What to work on: In the records below, pick out all lines containing the word "return".

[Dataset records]
+-------+
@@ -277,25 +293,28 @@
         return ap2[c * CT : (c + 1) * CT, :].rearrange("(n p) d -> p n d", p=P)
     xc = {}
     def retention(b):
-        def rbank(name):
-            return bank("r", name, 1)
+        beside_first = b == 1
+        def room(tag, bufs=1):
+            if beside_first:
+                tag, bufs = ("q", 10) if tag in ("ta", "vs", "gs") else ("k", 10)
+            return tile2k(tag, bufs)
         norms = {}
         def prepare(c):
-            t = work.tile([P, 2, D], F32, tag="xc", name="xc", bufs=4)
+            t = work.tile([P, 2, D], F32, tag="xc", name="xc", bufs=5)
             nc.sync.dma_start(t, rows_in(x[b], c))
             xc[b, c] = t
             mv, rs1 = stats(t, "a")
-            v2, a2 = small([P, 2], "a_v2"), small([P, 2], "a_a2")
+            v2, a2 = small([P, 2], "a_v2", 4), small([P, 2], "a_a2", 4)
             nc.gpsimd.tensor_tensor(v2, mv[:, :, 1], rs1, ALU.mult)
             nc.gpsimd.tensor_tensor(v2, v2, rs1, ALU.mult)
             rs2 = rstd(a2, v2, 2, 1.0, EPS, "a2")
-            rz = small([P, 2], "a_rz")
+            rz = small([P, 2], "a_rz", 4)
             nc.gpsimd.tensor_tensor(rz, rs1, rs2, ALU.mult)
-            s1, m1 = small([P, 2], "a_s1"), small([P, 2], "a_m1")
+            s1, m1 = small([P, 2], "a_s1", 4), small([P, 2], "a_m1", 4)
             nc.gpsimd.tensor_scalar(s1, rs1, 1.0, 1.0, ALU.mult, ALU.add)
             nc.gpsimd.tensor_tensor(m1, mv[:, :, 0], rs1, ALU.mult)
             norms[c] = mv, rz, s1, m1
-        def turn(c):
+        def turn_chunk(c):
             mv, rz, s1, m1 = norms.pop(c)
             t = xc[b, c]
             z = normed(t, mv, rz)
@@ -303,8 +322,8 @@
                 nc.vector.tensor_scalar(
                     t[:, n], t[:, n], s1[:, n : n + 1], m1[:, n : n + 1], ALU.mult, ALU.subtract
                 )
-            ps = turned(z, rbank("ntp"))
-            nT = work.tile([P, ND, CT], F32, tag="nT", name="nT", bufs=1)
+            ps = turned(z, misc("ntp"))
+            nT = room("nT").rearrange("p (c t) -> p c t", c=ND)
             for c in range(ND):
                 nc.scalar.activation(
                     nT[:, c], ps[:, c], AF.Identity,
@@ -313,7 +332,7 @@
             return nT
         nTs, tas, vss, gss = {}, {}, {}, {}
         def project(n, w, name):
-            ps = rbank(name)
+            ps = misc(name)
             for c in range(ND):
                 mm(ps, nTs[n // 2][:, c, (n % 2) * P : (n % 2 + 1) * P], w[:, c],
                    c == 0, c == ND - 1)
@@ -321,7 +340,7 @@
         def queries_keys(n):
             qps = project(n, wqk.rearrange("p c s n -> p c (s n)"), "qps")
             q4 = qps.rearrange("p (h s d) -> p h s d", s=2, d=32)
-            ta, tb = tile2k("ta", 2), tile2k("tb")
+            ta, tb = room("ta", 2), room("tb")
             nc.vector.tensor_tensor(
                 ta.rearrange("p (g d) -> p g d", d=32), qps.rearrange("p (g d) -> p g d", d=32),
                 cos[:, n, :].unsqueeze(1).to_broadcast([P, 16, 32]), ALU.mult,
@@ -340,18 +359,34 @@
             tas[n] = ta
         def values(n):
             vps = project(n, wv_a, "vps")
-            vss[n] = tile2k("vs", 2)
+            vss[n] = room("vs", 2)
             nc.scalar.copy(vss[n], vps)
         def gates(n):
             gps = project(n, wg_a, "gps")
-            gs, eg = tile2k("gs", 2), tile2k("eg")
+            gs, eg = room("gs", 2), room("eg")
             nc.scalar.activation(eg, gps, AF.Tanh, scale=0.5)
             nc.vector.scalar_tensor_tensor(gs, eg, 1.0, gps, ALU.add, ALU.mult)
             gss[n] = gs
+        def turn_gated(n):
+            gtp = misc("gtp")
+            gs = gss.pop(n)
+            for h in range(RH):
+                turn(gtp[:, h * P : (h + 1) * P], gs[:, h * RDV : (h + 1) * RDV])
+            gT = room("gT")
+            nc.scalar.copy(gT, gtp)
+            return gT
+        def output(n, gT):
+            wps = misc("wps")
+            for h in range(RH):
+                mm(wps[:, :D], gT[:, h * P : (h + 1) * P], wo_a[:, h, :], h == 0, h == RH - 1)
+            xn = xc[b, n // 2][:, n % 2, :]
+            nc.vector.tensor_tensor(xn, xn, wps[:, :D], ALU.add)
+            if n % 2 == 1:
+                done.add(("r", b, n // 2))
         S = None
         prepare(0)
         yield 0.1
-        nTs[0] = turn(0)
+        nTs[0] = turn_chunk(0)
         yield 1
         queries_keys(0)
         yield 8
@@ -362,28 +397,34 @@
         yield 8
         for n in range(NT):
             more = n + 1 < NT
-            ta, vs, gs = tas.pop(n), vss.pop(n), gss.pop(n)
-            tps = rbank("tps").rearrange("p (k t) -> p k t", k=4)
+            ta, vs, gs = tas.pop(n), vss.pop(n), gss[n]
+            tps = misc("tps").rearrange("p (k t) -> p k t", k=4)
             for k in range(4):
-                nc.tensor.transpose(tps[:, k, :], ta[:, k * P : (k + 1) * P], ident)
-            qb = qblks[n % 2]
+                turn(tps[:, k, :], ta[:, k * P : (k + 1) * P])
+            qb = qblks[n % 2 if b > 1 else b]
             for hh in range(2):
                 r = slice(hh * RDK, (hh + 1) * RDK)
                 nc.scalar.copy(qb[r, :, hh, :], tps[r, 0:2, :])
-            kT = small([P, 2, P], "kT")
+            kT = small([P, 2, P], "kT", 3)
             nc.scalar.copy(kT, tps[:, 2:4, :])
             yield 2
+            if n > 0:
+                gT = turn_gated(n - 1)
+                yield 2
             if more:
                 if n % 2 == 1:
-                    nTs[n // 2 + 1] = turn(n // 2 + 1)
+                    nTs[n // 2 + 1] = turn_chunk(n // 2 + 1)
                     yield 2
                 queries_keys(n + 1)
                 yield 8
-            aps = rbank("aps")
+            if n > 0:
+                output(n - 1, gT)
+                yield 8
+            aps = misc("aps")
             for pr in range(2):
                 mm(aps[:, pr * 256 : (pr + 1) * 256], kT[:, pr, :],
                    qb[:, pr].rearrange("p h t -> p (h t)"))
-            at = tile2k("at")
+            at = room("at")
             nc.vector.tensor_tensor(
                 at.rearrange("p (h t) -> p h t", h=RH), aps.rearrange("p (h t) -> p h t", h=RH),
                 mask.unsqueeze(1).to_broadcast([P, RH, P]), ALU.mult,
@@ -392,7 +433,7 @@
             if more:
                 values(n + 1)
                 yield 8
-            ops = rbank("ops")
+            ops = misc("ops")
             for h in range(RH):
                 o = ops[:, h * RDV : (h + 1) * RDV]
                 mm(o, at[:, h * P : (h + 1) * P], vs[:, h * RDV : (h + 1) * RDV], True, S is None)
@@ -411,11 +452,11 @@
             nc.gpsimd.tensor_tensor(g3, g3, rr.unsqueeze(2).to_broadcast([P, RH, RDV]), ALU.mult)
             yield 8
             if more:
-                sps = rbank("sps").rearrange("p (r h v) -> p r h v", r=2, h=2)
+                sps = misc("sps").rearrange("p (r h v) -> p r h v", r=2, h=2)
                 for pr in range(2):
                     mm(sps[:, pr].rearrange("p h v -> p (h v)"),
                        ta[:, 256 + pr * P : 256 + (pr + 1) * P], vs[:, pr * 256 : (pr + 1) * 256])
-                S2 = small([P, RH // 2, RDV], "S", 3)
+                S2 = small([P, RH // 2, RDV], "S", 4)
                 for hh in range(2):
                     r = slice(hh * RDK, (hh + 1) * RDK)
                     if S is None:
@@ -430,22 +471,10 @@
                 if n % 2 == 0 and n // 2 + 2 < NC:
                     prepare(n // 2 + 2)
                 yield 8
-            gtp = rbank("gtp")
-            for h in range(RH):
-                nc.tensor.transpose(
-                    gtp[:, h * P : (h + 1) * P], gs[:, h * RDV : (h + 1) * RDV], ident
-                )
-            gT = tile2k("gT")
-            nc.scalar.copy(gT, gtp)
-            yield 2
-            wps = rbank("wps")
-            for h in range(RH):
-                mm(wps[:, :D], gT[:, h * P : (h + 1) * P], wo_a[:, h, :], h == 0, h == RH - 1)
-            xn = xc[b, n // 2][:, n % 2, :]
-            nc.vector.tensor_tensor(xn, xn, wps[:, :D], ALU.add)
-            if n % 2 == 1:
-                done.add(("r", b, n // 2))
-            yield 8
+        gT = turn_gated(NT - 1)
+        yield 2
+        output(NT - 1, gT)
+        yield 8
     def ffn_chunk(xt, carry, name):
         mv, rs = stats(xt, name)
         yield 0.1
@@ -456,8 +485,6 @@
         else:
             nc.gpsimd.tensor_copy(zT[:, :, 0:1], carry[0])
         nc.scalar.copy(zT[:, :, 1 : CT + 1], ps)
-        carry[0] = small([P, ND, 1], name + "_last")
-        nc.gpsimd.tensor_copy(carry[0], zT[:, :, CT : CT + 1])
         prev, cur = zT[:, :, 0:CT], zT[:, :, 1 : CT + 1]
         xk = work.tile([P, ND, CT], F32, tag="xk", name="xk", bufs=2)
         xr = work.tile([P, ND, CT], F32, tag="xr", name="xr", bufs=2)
+-------+
Result of the task:
         return ap2[c * CT : (c + 1) * CT, :].rearrange("(n p) d -> p n d", p=P)
-            return bank("r", name, 1)
+            return tile2k(tag, bufs)
             return nT
+            return gT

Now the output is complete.